The finance ministry on Tuesday said high-frequency indicators — including power consumption, inter-and-intra-state mobility, manufacturing capacity utilisation, business expectations and consumer confidence — in January point at a “sustained and strengthening economic recovery”.
In its latest monthly economic report, the department of economic affairs said the Budget announcements, which have focussed on elevated spending in areas with high-multiplier effect, along with structural reforms and the policy push under the Aatmanirbhar Bharat initiative will bring the economy back on to a “strong and sustainable growth path” in FY22.
The International Monetary Fund has forecast a 11.5% real GDP expansion for India in FY22 and 6.8% in FY23. With this, India is set to return as the world’s fastest-growing major economy, beating China.
Highlighting encouraging trend across some gauges, the report said GST mop-ups in January have hit a record. Manufacturing and services PMI remain in expansionary zone while augmented credit growth, surging FDI and FPI flows and private placement of corporate bonds are providing critical financial cushion to the real recovery.
The report also highlighted a “convergence across three windows (economic survey, Budget and monetary policy review) of policy intervention” that “lays to rest any ambiguity on the growth agenda of the government”.
The Economic Survey pitched for growth through counter cyclical fiscal policy emphasising that growth alone is the answer to sustaining the public debt burden of the country.
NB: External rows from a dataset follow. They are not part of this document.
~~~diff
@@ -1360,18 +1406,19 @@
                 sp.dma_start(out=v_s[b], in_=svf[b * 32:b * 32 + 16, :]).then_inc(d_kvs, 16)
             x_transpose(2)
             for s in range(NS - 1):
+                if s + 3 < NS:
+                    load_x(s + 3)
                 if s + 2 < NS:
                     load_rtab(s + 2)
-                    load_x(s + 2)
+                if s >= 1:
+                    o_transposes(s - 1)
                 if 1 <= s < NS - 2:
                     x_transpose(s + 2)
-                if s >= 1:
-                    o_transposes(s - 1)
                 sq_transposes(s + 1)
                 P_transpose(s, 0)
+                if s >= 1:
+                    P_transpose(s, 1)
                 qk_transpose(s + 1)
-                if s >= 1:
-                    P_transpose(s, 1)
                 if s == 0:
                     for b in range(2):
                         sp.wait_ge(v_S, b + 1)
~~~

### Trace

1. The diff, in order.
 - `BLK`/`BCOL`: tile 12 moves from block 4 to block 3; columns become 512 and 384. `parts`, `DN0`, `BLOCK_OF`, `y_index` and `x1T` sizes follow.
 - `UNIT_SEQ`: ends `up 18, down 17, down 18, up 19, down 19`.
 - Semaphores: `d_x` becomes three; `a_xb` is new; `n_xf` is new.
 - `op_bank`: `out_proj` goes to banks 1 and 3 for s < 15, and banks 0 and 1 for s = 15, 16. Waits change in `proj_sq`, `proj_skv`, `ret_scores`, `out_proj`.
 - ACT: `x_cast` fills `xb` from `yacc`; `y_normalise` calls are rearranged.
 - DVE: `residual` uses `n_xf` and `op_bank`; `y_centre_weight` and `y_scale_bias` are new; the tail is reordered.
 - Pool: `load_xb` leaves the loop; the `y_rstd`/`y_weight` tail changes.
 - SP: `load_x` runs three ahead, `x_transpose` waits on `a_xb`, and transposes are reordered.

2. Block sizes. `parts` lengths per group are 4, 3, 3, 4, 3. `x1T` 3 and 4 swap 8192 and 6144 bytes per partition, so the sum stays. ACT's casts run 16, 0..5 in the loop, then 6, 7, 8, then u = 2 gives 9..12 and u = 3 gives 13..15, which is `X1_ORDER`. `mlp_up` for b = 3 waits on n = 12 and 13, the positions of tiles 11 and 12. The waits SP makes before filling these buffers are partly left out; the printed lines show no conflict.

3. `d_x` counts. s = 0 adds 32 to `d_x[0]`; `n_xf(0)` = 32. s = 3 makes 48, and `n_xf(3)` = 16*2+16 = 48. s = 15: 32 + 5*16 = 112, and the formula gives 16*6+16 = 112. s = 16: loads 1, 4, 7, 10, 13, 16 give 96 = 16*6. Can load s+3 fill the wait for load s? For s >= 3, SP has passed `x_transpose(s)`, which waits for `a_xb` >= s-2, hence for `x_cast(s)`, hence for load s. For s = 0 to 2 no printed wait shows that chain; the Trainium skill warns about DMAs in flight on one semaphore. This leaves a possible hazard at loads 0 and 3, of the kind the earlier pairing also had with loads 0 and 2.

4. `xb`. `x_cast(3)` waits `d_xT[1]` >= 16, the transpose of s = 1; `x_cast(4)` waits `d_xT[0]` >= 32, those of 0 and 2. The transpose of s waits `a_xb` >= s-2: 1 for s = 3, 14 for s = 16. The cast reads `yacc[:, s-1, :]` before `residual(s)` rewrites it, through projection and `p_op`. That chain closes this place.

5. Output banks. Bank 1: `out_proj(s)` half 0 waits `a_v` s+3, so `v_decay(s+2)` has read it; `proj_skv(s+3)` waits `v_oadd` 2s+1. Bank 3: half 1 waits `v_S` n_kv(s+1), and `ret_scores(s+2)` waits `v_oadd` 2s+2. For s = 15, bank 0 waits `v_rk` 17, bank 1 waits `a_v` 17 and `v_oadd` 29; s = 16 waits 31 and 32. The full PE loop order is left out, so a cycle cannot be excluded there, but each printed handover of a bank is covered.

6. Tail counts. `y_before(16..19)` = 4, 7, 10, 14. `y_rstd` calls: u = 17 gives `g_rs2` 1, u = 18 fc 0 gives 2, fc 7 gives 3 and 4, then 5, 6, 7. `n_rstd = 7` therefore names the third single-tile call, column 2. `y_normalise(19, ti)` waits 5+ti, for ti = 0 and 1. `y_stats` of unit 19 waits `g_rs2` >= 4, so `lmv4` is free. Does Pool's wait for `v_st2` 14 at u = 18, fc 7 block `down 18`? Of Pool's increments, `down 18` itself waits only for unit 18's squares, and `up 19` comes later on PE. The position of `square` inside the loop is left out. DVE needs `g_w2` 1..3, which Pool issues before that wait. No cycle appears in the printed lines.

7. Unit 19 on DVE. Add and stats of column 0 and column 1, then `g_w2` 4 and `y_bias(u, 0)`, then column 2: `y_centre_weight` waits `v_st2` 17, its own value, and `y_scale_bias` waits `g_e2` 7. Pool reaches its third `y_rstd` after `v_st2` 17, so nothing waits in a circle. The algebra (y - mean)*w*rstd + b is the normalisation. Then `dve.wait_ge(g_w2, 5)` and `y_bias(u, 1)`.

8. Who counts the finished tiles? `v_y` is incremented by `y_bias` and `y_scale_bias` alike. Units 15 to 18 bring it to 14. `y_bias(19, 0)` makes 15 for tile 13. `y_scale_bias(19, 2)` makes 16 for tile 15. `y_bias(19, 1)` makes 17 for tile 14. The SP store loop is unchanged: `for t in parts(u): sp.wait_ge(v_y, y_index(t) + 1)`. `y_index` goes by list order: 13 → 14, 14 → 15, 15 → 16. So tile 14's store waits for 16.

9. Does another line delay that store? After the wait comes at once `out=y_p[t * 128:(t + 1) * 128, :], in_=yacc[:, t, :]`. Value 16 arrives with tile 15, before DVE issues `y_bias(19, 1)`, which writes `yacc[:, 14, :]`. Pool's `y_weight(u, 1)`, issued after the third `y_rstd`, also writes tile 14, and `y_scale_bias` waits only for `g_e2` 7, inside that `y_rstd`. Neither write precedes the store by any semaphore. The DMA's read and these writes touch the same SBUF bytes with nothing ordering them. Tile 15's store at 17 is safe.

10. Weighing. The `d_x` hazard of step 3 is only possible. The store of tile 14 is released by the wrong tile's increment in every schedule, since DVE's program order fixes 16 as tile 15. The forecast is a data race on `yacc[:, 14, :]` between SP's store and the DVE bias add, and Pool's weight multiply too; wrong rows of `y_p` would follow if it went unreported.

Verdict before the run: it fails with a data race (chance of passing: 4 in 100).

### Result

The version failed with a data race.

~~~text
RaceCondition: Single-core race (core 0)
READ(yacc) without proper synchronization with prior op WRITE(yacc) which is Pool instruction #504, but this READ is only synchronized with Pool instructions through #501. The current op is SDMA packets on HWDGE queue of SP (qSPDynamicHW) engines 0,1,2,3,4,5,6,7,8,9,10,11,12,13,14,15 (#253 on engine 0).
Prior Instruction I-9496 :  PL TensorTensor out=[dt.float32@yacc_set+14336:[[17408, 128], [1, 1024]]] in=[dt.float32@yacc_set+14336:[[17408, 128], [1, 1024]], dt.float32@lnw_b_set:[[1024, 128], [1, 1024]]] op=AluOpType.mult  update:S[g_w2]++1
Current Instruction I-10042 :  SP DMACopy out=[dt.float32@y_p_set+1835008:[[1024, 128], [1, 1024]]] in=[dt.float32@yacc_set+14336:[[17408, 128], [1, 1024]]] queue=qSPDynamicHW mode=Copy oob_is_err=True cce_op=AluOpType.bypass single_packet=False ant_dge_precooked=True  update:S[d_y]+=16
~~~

The Budget for 2021-22 implemented the counter cyclical fiscal policy by raising the target of fiscal deficit to 6.8% of GDP, more than double the FRBM target.
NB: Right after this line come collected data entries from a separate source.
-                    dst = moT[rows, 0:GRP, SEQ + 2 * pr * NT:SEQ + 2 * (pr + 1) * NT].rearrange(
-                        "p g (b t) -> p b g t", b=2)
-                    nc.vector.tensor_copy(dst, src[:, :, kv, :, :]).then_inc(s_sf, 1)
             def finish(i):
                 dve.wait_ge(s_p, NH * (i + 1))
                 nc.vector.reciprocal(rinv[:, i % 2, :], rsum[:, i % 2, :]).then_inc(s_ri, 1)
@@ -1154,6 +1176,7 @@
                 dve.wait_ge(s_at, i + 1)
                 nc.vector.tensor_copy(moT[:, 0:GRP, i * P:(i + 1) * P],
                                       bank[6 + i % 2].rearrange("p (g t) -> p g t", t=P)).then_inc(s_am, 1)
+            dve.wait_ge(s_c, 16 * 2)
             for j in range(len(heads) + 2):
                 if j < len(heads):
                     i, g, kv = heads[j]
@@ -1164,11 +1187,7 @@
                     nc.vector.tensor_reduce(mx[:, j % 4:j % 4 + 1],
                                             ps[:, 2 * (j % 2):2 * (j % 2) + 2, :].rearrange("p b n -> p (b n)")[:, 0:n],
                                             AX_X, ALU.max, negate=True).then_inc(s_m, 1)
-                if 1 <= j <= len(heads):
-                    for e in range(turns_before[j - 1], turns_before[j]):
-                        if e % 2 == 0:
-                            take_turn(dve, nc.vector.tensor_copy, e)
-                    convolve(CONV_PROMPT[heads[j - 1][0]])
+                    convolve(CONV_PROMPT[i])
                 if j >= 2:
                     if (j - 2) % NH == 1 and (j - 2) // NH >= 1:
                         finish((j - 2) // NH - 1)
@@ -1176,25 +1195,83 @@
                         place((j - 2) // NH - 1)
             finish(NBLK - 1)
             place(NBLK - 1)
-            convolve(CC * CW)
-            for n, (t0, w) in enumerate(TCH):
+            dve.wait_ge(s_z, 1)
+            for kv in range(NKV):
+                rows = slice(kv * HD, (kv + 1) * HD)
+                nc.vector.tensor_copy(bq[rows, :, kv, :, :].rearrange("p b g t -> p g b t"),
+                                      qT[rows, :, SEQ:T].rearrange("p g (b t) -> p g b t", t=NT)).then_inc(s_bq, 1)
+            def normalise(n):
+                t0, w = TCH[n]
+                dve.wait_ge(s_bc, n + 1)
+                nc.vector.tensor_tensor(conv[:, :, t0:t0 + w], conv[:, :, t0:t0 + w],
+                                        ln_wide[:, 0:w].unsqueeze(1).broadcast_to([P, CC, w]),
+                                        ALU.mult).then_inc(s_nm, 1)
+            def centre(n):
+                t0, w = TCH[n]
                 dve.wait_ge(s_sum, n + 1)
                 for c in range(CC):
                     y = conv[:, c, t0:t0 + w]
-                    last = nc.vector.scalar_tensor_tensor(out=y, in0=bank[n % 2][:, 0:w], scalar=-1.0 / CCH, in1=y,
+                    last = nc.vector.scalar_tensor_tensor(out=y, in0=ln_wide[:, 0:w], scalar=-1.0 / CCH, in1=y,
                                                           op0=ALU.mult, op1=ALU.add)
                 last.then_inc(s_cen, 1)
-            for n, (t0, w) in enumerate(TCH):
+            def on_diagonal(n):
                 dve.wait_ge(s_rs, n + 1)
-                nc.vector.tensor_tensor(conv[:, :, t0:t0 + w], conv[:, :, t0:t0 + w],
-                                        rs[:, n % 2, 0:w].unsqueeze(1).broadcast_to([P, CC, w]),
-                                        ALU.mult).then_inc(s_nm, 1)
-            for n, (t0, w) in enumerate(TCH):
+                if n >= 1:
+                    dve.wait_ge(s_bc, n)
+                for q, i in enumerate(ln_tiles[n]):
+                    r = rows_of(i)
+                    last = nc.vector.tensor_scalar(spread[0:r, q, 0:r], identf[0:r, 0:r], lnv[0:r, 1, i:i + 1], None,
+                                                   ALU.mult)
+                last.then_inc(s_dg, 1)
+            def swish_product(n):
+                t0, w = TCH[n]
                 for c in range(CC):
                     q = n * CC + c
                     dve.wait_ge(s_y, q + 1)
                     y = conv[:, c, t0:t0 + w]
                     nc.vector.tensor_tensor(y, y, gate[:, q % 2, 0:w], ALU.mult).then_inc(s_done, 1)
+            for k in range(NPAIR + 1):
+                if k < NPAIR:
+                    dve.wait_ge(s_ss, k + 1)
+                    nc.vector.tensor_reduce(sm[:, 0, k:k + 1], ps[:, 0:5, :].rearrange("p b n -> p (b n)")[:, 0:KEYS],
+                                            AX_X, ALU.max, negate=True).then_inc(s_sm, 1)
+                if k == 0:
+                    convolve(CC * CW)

“With the expanded borrowing programme mostly meant for funding the enhanced capital outlay, the Budget has set in place the multiplier impact on growth to support the prescribed fiscal glide path tapering to 4.5% of GDP in 2026,” it said.
Similarly, the monetary policy committee statement issued last week has kept the already low policy repo rates unchanged and maintained its accommodative stance on growth, extending deeper into 2021-22.